## Task objective
Working from the records below, repeat exactly the lines starting at the line that contains "heads = slice(c" and ending at the line that contains "- only the part of the repair at lines 1639", inclusive.

Top of Data excerpts

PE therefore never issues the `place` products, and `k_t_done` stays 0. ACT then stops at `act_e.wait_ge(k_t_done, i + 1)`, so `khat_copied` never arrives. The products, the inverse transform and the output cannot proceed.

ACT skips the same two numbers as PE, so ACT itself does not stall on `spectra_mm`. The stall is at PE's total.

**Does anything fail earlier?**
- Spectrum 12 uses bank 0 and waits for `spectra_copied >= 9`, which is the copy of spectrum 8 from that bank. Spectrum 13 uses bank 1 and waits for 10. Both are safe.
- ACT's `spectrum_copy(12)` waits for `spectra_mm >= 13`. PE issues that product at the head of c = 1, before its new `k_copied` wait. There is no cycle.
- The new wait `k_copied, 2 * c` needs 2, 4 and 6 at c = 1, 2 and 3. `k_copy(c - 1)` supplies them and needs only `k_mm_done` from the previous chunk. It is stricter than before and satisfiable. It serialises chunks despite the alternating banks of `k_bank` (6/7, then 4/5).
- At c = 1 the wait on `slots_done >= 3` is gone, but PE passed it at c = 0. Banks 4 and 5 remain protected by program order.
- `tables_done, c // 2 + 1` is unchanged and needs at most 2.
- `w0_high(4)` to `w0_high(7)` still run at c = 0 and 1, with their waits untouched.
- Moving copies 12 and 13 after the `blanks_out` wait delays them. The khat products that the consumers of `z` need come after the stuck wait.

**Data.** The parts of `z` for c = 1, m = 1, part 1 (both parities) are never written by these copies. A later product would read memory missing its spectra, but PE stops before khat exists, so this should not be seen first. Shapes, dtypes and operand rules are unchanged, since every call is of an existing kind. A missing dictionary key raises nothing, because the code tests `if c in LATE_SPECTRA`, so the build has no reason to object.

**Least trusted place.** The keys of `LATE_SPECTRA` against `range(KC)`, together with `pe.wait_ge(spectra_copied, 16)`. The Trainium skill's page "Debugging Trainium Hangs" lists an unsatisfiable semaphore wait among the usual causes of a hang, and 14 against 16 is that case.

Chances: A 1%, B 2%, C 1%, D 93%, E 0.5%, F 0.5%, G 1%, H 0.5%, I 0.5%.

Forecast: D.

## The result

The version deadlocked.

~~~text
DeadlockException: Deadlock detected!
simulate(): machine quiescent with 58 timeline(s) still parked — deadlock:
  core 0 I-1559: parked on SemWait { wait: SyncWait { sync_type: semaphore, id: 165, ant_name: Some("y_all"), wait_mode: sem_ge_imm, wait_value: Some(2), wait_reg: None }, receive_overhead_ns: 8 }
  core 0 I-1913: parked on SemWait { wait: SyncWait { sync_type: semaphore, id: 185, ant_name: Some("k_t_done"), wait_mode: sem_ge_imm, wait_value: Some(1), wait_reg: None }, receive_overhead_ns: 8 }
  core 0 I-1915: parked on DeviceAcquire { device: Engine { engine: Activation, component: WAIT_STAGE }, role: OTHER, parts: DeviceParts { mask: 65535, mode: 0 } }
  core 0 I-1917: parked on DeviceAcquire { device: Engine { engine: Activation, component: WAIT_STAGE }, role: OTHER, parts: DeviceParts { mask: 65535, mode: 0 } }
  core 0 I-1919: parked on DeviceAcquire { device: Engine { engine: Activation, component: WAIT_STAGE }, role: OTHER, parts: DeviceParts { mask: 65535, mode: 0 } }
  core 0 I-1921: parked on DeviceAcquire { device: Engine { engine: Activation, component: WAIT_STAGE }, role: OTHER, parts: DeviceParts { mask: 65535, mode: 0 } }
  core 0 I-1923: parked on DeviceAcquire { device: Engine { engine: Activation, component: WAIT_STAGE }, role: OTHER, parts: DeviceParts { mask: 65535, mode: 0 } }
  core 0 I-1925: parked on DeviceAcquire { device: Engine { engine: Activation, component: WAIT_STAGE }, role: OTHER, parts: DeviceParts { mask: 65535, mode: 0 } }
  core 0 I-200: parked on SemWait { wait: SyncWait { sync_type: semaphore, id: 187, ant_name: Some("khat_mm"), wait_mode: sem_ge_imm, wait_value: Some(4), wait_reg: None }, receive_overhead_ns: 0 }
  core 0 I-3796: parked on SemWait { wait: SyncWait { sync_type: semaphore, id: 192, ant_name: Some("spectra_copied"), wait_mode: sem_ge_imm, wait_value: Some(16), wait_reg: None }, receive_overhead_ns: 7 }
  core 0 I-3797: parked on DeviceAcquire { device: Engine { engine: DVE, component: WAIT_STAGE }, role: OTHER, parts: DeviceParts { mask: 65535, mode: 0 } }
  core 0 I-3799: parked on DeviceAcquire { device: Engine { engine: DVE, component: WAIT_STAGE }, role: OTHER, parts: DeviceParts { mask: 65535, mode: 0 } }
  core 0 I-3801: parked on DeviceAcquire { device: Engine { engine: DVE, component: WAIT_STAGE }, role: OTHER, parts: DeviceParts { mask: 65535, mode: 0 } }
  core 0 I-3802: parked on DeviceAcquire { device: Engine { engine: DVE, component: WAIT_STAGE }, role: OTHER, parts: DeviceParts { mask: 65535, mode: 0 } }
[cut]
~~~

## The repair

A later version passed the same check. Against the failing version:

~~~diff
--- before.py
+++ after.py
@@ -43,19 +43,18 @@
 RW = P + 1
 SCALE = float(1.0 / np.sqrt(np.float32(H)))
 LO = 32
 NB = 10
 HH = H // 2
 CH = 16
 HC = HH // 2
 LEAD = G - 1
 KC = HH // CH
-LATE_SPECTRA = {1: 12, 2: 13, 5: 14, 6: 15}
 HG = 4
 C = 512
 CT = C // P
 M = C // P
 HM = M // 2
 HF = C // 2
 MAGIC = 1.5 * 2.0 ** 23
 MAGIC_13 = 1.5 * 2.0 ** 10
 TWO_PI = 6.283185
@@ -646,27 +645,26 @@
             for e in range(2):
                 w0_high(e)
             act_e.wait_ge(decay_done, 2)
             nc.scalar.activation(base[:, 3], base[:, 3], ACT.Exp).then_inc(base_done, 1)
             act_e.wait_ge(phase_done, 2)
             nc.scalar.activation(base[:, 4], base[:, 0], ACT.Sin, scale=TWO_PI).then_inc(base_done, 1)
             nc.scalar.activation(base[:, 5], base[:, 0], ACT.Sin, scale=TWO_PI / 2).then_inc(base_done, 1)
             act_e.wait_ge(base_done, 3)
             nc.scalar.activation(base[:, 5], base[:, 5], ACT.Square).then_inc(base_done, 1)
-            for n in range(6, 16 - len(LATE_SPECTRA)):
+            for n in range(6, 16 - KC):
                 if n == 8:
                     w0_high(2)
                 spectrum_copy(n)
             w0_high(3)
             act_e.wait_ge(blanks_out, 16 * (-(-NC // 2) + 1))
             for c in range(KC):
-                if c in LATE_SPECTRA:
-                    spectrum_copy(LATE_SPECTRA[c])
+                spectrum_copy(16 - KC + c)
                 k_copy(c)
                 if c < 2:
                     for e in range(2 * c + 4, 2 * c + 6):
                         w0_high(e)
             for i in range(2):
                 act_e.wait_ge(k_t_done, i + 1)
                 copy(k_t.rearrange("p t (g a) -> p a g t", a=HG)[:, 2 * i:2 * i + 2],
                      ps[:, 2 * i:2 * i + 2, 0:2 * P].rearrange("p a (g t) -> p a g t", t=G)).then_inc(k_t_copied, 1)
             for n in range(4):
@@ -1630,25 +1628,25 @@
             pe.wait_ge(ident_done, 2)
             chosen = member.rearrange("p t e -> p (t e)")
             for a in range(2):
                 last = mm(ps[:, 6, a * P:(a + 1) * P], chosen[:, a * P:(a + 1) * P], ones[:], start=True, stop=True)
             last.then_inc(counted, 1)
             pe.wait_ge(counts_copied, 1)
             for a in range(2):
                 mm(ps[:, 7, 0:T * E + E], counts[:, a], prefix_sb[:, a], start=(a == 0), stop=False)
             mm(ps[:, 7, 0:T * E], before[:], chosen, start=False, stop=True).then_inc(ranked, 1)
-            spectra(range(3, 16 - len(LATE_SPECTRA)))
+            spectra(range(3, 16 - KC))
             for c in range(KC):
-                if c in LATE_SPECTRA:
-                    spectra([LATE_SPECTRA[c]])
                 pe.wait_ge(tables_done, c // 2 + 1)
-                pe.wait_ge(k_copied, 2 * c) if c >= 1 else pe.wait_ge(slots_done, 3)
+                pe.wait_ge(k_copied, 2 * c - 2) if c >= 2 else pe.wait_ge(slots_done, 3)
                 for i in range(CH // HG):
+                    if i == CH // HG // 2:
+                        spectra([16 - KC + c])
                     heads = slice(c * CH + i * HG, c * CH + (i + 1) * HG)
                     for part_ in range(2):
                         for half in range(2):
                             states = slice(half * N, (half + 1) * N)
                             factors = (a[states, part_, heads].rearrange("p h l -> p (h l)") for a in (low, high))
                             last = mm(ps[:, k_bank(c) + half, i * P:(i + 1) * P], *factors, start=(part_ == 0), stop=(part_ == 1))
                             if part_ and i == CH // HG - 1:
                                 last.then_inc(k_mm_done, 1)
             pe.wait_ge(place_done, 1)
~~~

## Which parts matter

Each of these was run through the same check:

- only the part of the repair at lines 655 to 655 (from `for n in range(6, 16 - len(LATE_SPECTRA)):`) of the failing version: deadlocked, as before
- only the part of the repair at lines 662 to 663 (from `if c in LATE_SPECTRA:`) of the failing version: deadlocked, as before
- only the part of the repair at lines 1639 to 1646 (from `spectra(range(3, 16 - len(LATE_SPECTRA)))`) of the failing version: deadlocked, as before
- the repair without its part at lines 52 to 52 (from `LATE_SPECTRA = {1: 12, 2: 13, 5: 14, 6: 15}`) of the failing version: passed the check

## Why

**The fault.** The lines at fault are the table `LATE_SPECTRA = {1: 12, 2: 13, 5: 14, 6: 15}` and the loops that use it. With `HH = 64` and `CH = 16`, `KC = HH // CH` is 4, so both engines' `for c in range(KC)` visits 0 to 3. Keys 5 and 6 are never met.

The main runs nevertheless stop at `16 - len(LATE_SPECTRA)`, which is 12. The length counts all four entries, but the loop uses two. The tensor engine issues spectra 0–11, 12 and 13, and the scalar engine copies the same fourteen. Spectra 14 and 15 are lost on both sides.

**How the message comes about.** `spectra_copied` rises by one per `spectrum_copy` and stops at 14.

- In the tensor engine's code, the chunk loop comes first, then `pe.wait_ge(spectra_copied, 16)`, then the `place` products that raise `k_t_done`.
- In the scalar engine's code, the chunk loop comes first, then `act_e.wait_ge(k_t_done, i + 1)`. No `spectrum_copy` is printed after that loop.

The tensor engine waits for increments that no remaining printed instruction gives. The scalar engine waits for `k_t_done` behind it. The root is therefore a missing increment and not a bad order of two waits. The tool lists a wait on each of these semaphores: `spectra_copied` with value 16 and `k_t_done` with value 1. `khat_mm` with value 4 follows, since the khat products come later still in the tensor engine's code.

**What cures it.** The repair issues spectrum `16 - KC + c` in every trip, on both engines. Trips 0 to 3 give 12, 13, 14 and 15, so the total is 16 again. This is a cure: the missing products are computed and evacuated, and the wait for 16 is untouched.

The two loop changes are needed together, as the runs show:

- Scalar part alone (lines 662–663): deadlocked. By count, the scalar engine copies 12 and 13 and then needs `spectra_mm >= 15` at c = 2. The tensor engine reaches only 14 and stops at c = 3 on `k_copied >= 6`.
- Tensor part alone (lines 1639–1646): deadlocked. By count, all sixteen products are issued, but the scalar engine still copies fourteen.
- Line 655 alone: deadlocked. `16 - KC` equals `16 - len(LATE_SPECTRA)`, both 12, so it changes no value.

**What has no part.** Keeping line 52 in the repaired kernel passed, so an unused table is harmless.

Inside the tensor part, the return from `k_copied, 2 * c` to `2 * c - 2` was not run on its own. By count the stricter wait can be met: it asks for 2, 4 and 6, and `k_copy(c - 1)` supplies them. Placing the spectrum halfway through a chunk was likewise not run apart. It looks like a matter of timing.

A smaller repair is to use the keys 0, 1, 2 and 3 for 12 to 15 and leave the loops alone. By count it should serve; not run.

Bottom of Data excerpts

## Reply to the exercise
                     heads = slice(c * CH + i * HG, c * CH + (i + 1) * HG)
                     for part_ in range(2):
                         for half in range(2):
                             states = slice(half * N, (half + 1) * N)
                             factors = (a[states, part_, heads].rearrange("p h l -> p (h l)") for a in (low, high))
                             last = mm(ps[:, k_bank(c) + half, i * P:(i + 1) * P], *factors, start=(part_ == 0), stop=(part_ == 1))
                             if part_ and i == CH // HG - 1:
                                 last.then_inc(k_mm_done, 1)
             pe.wait_ge(place_done, 1)
~~~

## Which parts matter

Each of these was run through the same check:

- only the part of the repair at lines 655 to 655 (from `for n in range(6, 16 - len(LATE_SPECTRA)):`) of the failing version: deadlocked, as before
- only the part of the repair at lines 662 to 663 (from `if c in LATE_SPECTRA:`) of the failing version: deadlocked, as before
- only the part of the repair at lines 1639 to 1646 (from `spectra(range(3, 16 - len(LATE_SPECTRA)))`) of the failing version: deadlocked, as before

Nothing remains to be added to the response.